In a python source code I stumbled upon I've seen a small b before a string like in:
b"abcdef"
I know about the u
prefix signifying a unicode string, and the r
prefix for a raw string literal.
What does the b
stand for and in which kind of source code is it useful as it seems to be exactly like a plain string without any prefix?
The b
prefix signifies a bytes
string literal.
If you see it used in Python 3 source code, the expression creates a bytes
object, not a regular Unicode str
object. If you see it echoed in your Python shell or as part of a list, dict or other container contents, then you see a bytes
object represented using this notation.
bytes
objects basically contain a sequence of integers in the range 0-255, but when represented, Python displays these bytes as ASCII codepoints to make it easier to read their contents. Any bytes outside the printable range of ASCII characters are shown as escape sequences (e.g. \n
, \x82
, etc.). Inversely, you can use both ASCII characters and escape sequences to define byte values; for ASCII values their numeric value is used (e.g. b'A'
== b'\x41'
)
Because a bytes
object consist of a sequence of integers, you can construct a bytes
object from any other sequence of integers with values in the 0-255 range, like a list:
bytes([72, 101, 108, 108, 111])
and indexing gives you back the integers (but slicing produces a new bytes
value; for the above example, value[0]
gives you 72
, but value[:1]
is b'H'
as 72 is the ASCII code point for the capital letter H).
bytes
model binary data, including encoded text. If your bytes
value does contain text, you need to first decode it, using the correct codec. If the data is encoded as UTF-8, for example, you can obtain a Unicode str
value with:
strvalue = bytesvalue.decode('utf-8')
Conversely, to go from text in a str
object to bytes
you need to encode.
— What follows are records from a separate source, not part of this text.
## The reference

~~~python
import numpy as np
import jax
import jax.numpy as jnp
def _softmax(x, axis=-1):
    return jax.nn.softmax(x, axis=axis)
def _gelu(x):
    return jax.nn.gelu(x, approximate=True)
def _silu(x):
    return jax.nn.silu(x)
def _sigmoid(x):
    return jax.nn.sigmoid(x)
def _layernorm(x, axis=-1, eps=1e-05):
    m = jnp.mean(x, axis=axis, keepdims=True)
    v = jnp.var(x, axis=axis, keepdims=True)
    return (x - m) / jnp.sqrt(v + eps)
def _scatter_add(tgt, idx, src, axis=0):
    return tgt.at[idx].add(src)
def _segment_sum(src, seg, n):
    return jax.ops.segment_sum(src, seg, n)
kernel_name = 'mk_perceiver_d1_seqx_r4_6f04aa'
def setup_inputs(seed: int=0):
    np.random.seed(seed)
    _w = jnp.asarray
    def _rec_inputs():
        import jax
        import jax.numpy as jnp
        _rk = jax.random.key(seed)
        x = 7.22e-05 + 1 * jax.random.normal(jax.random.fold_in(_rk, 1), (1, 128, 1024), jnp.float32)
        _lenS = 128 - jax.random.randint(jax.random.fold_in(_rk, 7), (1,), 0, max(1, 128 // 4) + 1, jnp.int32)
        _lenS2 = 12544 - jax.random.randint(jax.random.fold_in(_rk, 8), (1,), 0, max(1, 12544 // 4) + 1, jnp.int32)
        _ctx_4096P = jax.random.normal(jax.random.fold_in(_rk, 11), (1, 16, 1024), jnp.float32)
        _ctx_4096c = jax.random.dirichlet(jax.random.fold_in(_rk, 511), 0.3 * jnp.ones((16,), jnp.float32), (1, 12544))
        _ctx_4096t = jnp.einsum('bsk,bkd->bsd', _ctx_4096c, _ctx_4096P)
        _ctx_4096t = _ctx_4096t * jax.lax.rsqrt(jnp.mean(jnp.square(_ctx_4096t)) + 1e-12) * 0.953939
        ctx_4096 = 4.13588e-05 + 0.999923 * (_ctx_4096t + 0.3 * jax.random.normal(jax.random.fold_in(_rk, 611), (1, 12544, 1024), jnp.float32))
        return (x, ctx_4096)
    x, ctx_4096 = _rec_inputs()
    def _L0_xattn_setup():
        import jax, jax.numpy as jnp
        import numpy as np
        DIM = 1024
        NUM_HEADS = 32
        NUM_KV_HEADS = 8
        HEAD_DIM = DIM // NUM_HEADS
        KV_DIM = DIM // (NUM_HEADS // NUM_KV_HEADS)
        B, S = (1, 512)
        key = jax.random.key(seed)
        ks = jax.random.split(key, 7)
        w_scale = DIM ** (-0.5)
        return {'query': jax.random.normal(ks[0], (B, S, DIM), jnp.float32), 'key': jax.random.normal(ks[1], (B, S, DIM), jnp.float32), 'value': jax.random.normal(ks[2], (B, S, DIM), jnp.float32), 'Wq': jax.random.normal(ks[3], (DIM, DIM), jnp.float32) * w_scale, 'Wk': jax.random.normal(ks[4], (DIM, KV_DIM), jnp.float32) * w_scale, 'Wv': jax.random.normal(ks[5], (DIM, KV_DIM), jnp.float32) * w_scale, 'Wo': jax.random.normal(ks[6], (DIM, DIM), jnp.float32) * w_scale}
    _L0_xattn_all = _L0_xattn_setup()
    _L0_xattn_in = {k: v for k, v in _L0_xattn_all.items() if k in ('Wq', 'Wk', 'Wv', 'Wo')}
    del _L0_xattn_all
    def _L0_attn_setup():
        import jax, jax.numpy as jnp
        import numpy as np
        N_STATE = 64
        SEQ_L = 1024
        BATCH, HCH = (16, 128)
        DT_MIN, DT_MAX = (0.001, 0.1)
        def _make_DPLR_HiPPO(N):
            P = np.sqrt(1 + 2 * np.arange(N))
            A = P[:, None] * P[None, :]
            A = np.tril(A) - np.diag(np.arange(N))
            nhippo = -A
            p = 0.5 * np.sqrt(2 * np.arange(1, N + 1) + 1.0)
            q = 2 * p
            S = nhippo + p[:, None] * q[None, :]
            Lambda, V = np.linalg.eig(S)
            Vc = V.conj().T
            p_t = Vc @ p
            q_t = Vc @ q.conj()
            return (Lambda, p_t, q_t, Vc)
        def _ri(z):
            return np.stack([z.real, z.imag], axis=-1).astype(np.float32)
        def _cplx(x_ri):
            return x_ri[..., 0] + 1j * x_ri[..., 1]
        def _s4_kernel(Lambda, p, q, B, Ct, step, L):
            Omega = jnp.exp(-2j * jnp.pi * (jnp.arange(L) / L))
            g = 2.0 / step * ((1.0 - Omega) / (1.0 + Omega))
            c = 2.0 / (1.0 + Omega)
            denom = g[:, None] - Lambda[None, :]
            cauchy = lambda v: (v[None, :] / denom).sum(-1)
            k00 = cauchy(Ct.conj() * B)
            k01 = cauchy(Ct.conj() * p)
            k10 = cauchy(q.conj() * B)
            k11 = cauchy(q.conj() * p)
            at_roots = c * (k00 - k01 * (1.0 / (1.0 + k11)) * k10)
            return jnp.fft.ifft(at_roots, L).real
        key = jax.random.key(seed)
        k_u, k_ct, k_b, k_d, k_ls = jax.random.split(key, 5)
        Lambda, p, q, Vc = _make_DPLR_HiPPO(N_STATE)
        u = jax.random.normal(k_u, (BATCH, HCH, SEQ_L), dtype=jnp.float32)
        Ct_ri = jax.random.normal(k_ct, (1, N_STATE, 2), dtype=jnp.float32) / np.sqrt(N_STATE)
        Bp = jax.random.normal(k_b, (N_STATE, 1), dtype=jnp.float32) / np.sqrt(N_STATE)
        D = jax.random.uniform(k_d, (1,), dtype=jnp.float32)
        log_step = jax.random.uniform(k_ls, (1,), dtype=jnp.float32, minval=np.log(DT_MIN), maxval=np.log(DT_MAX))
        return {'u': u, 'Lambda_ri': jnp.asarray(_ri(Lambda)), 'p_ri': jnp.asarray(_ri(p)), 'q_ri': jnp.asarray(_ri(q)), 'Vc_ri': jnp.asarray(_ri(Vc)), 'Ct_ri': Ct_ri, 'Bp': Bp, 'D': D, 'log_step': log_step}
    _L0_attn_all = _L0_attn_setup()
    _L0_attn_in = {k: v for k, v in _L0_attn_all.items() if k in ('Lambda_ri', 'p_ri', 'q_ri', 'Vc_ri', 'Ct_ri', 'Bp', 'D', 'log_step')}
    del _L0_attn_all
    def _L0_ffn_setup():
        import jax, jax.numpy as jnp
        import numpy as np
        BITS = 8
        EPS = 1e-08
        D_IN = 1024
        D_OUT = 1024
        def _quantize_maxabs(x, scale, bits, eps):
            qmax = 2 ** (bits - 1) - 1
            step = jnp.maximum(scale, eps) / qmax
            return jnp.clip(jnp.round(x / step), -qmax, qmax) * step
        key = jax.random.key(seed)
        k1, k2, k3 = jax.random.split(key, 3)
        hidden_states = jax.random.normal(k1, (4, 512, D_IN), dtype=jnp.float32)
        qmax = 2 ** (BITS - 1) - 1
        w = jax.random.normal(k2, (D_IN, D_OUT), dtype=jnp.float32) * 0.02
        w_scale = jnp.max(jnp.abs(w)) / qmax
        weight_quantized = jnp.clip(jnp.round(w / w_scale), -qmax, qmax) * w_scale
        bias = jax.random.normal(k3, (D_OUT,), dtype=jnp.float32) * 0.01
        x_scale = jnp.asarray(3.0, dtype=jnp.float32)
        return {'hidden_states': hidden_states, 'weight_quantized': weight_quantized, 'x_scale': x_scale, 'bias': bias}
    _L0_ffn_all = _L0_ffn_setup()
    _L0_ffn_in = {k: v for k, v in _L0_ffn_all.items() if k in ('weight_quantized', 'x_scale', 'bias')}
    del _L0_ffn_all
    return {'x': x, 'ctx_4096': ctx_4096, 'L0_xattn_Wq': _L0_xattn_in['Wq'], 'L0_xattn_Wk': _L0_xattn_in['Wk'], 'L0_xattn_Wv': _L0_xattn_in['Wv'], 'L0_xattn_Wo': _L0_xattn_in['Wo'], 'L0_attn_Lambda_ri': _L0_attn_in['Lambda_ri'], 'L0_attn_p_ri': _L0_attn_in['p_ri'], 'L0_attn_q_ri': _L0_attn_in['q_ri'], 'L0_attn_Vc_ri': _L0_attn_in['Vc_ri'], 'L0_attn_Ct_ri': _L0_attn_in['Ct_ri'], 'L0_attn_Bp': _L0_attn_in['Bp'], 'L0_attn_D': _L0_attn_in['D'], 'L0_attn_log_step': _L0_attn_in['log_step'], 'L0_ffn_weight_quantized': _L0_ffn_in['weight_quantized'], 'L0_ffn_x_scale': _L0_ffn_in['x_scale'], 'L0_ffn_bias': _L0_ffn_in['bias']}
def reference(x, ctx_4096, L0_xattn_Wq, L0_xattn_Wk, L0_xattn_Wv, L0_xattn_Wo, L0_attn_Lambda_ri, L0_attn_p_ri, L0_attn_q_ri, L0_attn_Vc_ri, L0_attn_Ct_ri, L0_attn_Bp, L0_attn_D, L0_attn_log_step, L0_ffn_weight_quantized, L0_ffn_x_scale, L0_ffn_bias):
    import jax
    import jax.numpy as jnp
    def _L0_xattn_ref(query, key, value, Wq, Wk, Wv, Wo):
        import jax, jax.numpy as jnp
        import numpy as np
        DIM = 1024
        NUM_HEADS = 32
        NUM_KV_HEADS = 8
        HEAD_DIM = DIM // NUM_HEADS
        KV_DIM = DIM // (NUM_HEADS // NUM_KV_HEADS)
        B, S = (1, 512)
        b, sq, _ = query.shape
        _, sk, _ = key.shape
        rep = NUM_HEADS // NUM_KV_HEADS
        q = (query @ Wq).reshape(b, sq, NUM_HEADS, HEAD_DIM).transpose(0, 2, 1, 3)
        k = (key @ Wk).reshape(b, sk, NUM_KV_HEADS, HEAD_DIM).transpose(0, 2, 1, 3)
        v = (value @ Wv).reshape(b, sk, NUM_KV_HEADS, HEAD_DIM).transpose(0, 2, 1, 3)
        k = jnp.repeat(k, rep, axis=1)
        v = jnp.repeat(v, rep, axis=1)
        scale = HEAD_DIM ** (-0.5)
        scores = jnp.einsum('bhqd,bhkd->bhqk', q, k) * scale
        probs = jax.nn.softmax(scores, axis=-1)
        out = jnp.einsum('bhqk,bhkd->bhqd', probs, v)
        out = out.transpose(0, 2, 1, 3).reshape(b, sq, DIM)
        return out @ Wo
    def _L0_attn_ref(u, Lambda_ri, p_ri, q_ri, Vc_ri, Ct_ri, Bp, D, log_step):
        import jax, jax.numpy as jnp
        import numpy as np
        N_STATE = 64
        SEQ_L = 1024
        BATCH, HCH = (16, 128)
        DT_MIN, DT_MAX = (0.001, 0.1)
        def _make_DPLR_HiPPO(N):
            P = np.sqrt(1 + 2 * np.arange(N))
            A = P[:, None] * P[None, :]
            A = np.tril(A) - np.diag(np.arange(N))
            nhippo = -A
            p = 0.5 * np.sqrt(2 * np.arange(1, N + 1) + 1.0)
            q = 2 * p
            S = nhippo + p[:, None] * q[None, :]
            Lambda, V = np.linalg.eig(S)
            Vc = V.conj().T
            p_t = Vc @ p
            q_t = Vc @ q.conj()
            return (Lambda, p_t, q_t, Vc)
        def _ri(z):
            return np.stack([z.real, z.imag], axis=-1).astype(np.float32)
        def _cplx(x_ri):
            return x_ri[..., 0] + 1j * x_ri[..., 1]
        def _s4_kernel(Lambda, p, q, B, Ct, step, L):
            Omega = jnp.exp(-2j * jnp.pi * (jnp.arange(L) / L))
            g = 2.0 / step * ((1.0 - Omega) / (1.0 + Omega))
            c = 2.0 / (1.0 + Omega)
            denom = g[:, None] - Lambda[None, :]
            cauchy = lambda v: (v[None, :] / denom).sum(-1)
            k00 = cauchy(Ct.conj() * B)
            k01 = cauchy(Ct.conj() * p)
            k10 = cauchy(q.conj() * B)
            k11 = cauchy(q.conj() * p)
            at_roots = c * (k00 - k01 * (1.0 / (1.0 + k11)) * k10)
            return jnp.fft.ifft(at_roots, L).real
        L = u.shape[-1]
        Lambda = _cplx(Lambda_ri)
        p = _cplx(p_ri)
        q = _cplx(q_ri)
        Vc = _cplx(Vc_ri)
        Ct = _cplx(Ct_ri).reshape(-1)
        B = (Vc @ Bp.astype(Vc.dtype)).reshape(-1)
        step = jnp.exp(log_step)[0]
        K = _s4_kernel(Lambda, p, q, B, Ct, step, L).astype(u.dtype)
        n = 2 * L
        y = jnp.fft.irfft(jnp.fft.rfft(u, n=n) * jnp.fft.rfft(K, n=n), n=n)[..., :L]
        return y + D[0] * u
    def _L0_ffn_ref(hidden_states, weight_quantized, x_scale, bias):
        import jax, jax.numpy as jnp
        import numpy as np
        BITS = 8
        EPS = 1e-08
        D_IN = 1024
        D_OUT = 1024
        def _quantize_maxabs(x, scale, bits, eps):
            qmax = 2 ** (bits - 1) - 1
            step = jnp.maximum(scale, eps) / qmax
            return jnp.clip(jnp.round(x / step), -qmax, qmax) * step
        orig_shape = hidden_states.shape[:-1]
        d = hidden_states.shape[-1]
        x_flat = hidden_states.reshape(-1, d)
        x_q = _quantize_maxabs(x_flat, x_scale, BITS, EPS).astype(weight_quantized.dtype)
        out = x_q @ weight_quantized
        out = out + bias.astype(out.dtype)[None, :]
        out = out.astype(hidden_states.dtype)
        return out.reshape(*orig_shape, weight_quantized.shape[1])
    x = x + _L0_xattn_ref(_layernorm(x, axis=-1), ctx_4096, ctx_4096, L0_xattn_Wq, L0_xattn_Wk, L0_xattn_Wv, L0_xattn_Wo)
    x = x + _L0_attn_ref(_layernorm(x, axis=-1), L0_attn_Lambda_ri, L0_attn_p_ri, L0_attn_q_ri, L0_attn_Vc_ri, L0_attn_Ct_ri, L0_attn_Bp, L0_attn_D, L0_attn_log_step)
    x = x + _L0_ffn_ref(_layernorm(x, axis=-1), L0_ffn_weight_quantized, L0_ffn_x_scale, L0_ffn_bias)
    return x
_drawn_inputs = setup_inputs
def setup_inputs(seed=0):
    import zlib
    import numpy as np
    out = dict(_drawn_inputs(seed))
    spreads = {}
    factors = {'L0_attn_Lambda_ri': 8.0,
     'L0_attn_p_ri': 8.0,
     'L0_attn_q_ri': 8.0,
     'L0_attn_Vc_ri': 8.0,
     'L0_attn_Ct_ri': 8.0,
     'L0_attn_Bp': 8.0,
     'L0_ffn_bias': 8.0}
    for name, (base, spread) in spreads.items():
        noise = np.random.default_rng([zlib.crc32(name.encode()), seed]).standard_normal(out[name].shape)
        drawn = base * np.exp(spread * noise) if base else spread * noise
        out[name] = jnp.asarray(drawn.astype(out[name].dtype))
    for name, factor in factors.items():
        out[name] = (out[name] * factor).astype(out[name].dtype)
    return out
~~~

You need to decide on an encoding to use; the default is to use UTF-8, but what you will need is highly dependent on your use case:
bytesvalue = strvalue.encode('utf-8')
You can also use the constructor, bytes(strvalue, encoding)
to do the same.
Both the decoding and encoding methods take an extra argument to specify how errors should be handled.
Python 2, versions 2.6 and 2.7 also support creating string literals using b'..'
string literal syntax, to ease code that works on both Python 2 and 3.
bytes
objects are immutable, just like str
strings are. Use a bytearray()
object if you need to have a mutable bytes value.